In 2014, two adventive populations were found in the United States during surveys to identify which North American parasitoids might be attacking brown marmorated stink bug. Subsequent genetic testing showed these wild populations were self-introduced: they were not related to each other, or to the laboratory strain of parasitoids housed in quarantine for biosafety testing since 2007. An adventive European population was discovered during similar surveys in Switzerland in 2017.

== Biological control ==
Trissolcus japonicus is currently the subject of biological control programs against the brown marmorated stink bug (BMSB) in the US, Europe, and New Zealand. In the United States, it will likely take years for the wasps to build up large enough densities in the wild to have a measurable impact on BMSB populations, but efforts are under way to augment wild populations with laboratory reared specimens. Recent redistribution efforts of T. japonicus in New York State also engages citizen science project participants in reducing urban BMSB populations.
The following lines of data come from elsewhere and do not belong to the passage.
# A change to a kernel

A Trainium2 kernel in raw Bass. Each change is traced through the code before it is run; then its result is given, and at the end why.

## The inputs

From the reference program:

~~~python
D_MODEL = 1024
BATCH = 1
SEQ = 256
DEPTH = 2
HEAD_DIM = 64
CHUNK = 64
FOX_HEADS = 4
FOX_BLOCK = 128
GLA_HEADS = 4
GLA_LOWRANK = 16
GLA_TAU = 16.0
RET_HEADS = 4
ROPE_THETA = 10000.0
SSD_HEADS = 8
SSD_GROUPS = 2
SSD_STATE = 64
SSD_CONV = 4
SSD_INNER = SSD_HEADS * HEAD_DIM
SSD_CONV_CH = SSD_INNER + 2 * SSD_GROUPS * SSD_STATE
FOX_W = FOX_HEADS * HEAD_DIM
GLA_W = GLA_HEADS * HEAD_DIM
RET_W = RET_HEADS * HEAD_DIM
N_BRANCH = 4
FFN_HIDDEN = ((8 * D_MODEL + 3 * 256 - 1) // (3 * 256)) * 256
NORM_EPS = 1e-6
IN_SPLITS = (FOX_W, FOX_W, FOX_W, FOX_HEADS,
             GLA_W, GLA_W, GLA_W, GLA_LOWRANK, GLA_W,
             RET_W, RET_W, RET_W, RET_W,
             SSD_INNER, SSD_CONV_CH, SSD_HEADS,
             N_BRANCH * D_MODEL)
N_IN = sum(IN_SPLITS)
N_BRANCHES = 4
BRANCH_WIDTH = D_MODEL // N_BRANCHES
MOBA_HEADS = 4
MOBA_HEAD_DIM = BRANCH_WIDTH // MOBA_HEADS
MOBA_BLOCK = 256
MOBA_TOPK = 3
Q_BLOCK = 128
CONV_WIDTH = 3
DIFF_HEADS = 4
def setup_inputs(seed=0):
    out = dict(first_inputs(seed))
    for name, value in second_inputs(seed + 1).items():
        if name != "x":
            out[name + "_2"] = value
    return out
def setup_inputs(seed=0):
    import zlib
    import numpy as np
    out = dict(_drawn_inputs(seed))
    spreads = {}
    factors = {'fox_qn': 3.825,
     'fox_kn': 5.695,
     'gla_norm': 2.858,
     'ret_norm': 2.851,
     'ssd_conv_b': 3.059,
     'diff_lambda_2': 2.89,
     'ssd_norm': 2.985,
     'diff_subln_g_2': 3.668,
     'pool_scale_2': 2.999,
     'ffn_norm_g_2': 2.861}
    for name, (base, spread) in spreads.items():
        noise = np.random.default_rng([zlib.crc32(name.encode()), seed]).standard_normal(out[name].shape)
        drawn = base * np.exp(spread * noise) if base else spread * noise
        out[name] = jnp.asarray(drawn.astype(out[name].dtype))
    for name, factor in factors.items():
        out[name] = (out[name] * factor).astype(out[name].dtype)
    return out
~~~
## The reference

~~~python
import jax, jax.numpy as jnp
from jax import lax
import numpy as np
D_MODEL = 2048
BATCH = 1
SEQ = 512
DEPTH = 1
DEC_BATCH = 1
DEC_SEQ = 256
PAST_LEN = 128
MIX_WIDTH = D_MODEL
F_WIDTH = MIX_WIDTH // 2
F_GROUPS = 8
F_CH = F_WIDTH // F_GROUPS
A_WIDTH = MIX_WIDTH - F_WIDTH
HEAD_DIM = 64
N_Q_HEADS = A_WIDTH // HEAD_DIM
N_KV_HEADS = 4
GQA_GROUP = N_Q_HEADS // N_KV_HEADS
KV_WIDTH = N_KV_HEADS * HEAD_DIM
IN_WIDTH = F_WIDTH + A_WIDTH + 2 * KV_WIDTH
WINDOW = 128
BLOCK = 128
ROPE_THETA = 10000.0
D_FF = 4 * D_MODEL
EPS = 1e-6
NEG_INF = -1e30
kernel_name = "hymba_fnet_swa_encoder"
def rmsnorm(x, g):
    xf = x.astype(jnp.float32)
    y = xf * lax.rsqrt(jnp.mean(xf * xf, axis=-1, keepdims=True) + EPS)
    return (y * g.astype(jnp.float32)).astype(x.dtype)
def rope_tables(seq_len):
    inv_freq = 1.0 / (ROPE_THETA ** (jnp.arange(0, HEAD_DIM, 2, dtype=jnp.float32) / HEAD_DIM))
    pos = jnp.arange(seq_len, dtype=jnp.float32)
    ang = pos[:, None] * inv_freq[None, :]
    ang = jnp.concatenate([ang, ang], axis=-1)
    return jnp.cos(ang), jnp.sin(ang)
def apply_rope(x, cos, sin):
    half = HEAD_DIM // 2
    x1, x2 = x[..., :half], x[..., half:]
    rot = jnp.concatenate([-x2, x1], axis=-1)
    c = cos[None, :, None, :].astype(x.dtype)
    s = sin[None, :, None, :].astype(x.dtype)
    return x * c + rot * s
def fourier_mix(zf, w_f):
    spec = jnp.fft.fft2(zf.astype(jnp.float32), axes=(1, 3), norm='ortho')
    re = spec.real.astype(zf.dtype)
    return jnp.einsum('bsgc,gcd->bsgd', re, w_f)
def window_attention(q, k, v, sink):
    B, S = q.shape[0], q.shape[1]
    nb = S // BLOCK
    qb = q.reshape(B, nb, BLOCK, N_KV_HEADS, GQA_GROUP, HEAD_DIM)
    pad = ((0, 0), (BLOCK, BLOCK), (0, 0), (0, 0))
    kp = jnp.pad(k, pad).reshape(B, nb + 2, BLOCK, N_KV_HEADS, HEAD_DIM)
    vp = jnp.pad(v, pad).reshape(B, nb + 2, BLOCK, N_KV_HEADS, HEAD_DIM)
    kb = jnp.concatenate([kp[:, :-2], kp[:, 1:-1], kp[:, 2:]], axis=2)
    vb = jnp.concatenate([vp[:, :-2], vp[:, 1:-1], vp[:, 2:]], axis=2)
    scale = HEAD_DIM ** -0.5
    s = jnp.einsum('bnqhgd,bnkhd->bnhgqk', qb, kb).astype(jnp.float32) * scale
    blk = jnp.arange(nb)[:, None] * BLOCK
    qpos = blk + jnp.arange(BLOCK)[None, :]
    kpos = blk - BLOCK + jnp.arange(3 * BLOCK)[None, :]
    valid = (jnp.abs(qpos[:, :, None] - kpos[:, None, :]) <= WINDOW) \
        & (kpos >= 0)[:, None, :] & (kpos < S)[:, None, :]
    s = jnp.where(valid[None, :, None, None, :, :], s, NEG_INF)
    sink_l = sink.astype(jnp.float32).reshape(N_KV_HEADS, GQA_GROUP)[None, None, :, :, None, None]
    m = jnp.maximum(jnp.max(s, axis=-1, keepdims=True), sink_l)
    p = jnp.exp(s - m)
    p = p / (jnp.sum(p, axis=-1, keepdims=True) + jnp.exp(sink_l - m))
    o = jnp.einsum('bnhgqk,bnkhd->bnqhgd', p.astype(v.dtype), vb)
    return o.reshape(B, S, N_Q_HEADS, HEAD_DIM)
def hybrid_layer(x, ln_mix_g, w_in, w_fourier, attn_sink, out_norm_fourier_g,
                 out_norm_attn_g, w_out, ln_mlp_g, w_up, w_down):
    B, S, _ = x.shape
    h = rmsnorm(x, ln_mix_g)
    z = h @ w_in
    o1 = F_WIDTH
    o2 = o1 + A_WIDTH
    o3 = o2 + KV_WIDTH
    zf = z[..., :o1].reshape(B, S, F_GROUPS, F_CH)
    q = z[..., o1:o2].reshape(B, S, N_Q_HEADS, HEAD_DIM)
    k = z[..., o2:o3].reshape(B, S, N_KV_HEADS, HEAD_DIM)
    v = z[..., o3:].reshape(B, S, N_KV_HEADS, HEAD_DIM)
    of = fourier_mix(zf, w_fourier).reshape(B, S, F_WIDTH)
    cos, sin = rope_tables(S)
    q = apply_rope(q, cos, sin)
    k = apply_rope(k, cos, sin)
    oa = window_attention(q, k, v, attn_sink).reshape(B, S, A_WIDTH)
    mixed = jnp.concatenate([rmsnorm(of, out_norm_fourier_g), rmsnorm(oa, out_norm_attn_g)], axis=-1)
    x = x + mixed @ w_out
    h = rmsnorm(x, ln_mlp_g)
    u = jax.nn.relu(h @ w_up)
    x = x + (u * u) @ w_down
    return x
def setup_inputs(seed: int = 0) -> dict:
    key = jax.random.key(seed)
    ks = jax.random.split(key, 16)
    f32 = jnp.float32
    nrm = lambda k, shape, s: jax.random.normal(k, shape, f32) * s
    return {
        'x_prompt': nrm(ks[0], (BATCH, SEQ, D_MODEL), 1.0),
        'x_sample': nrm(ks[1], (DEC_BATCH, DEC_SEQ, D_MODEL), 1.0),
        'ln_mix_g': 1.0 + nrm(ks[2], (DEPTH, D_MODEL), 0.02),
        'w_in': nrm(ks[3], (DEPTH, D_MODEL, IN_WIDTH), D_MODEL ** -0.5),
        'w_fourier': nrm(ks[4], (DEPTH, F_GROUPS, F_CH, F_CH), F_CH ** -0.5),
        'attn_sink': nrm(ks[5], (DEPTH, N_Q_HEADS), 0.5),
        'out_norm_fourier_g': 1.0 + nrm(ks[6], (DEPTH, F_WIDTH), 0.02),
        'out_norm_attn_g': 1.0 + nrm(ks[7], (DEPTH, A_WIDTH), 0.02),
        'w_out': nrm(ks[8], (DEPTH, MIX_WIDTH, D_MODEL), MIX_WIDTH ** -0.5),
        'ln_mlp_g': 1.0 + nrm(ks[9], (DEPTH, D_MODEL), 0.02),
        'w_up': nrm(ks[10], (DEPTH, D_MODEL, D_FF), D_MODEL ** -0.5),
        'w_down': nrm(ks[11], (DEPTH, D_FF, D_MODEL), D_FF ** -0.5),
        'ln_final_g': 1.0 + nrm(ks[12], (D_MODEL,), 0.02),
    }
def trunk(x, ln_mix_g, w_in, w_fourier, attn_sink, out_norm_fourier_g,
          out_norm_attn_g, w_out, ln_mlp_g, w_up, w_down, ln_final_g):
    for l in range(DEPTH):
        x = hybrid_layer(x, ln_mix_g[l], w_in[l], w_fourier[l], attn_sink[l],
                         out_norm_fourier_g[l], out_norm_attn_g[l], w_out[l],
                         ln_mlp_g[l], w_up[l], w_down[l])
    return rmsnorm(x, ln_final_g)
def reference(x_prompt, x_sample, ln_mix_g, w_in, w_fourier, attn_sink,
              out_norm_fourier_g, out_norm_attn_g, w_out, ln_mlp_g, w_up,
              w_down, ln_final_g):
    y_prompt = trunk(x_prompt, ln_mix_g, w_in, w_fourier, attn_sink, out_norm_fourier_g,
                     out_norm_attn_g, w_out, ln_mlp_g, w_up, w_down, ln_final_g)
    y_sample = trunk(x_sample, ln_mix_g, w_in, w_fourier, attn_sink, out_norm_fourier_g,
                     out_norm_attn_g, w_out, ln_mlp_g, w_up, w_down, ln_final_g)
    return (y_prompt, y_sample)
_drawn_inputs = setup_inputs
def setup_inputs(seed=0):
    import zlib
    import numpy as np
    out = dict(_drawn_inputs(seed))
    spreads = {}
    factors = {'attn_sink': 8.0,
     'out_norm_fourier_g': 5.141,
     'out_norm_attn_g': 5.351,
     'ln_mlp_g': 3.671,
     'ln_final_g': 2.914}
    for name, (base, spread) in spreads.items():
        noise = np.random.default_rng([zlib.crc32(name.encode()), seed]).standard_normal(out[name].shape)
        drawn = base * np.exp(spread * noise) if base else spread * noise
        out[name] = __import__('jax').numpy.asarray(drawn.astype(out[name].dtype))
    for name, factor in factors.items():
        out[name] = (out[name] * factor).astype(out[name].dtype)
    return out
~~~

In New Zealand, host range testing has shown it attacks the endemic alpine shield bug (Hypsithocus hudsonae) in laboratory tests when a parasitoid is confined with an egg mass.

== Life cycle ==
In its native range, the samurai wasp is able to complete up to 10 generations per year, while its primary host, brown marmorated stink bug, completes up to 2. Female wasps lay on average 42 eggs, preferring to oviposit into host eggs younger than 3 days old. Males hatch first and mate with their sisters.